Random numbers are not all the same, let’s compare two random events:

throw a dice
measure a physical quantity

They are both stochastic (i.e random) events, since, in general, we cannot forsee the result in a deterministic manner. Nevertheless, they are quite different:

the dice has, usually, six faces and they are all equally probable to come out,
the measure can be any real number, but it should be quite similar to the real value of the quantity we are mesuring.

When we talk about a random experiment, we have to list all its possible outcomes and assign a probability to each of them. For example, in the case of throwing a dice this is quite simple: we have six possible outcomes and they all can happen with the same probability 1/6. This is an example of a discrete distribution, when the number of outcomes is finite or it is infinite but “not too big” (that is we can list all its elements, it is numerable). We can assign the probability as we wish, but they must be positive and their sum must always be exactly 1.

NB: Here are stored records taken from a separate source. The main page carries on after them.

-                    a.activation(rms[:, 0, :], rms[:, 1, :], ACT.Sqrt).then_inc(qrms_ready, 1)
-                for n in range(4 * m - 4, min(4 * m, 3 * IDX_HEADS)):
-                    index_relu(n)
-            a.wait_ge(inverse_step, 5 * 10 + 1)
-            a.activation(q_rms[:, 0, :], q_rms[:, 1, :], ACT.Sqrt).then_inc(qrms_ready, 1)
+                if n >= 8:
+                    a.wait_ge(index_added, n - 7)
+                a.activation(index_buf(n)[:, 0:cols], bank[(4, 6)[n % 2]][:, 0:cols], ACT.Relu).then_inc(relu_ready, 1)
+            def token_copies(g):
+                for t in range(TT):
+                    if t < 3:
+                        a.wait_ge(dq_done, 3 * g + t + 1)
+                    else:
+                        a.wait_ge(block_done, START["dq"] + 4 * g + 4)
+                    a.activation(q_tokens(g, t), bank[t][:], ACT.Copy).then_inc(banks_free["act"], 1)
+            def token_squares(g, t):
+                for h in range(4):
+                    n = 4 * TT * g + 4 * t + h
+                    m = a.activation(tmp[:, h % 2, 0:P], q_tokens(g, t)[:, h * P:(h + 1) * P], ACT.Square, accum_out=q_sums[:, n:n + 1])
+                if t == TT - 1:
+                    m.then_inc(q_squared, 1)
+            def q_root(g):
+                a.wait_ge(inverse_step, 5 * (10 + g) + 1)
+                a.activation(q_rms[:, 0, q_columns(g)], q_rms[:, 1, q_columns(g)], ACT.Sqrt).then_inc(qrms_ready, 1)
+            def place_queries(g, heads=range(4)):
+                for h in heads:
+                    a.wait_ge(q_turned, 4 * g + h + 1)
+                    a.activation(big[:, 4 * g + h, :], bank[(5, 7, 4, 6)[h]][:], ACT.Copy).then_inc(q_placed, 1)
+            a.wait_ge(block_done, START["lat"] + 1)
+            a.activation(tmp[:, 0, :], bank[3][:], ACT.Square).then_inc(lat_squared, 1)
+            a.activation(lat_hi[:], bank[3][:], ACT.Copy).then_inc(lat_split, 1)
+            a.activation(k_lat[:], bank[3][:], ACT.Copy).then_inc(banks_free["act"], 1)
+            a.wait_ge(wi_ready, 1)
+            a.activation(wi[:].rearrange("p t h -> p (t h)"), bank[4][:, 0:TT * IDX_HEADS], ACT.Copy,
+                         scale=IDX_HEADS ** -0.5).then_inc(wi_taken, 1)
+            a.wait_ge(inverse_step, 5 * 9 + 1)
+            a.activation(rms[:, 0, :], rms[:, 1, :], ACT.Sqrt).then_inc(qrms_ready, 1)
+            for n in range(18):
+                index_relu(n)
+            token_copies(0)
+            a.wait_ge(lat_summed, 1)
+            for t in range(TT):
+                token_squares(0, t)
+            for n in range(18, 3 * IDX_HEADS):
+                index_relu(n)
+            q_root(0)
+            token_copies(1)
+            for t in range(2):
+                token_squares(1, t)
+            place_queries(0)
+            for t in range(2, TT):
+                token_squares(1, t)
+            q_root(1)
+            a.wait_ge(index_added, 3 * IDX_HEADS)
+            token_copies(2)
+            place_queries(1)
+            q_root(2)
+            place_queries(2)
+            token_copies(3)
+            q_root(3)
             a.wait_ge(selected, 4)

The example of the measure is a more difficult, so we will get to it a little bit at a time. An important detail is that it cannot be described by a discrete distribution, the possible outcomes are all the positive real numbers, which cannot be listed (they are not numerable).

Probability theory is a branch of mathematics, but there are some quite intersting topics that can be described from a computational point of view, for example:

simulate a random experiment, this can be useful to have a practical idea of what a distribution really means;
statistical tests, given a real world dataset undestand if it is extracted from some known distribution;
Montecarlo methods, which uses probabilistic methods to get result which would be really expensive using a deterministic methods.

In this series of posts we won’t give a formal definition of probability (for example using Kolmogorov axioms), we just need the statical interpretation: the probability of the event is the ratio of the number of outcomes in which a specified event occurs to the total number of trials (the number of trials has to be sufficiently big).

For the code examples we will use the Clojure programming language, but they can be adapted to every other programming language.

Simulation in the discrete and finite case

The building block to simulate a discrete distribution with a finite amount of outcomes is the function rand-int, which takes a integer number n and returns a random number from 0 to n-1. For the moment we assume that all the outcomes have the same probability 1/n, that is a uniform distribution. If the range is not [0,n) but a generic [mi, ma], we just have to create a random in [0, ma-mi] and translate if of mi. We can easily define the function

(defn uniform
  ([n]
   (rand-int n))
  ([mi ma]
   (+ mi (uniform (- ma mi)))))

More in general, we can estract from a set of elements. To do so, we convert the set to a vector (we assign an index to each element) and then we extract at a random index. The previous function, now becomes:

(defn uniform
  ([x]
   (cond
     (integer? x) (rand-int x)
     (vector? x) (x (uniform (count x)))
     (set? x) (uniform (vec x))))
  ([mi ma]
   (+ mi (uniform (- ma mi)))))

We end with a more general distribution, in which the element do not have all the same probability (it is not uniform). For example we could assign a weight to each element in the sample space. A loaded dice is one in which not all faces appear with the same probability. For example, in which the number 1 has double probability with respect to the other elements to appear could be represented as

[
    { :item 1 :weight 2}
    { :item 2 :weight 1}
    { :item 3 :weight 1}
    { :item 4 :weight 1}
    { :item 5 :weight 1}
    { :item 6 :weight 1}
]

One possible solution is to build a vector with the cumulative sums of the first i weights, then we generate a uniform random from 0 to the sum of weights and with a search (if the set is big, we should use a binary search) we identify the correct element.

We start by implementing the code that builds the cumulative sums

(defn- build-cumulative-weights [weighted-items]
  (loop [rems weighted-items news [] cum 0]
    (if (empty? rems) news
        (let [{:keys [item weight]} (first rems)
              newcum (+ cum weight)]
          (recur (rest rems)
                 (conj news {:item item :weight newcum})
                 newcum)))))

Then we need a function that returns the last index that satisfy a specific condition (for simplicity we use a linear search, but if the set is big, a binary search would be better)

(defn- first-satisfying
  [pred coll]
  (loop [idx 0]
    (if (>= idx (count coll))
      nil
      (if (pred (nth coll idx))
        idx
        (recur (inc idx))))))

Finally, we can implement the function to pick the random value

(defn pick-item [weighted-items]
  (let [cumulative-items (build-cumulative-weights weighted-items)
        total ((last cumulative-items) :weight)
        random-weight (uniform total)]
    ((cumulative-items
      (first-satisfying #(< random-weight (% :weight))
                        cumulative-items))
     :item)))

We can verify that it works running the previous code a large number of times, if we run it 1000 times we expect that 1 will appear about (* 2 (/ 1000 7)) times

(count (filter #(= % 1)(repeatedly 1000 #(pick-item loaded-dice))))

Conclusions

For today this is all, we have briefly introduced the concept of probability distribution and then we have seen how to implement some basic one using finite sets.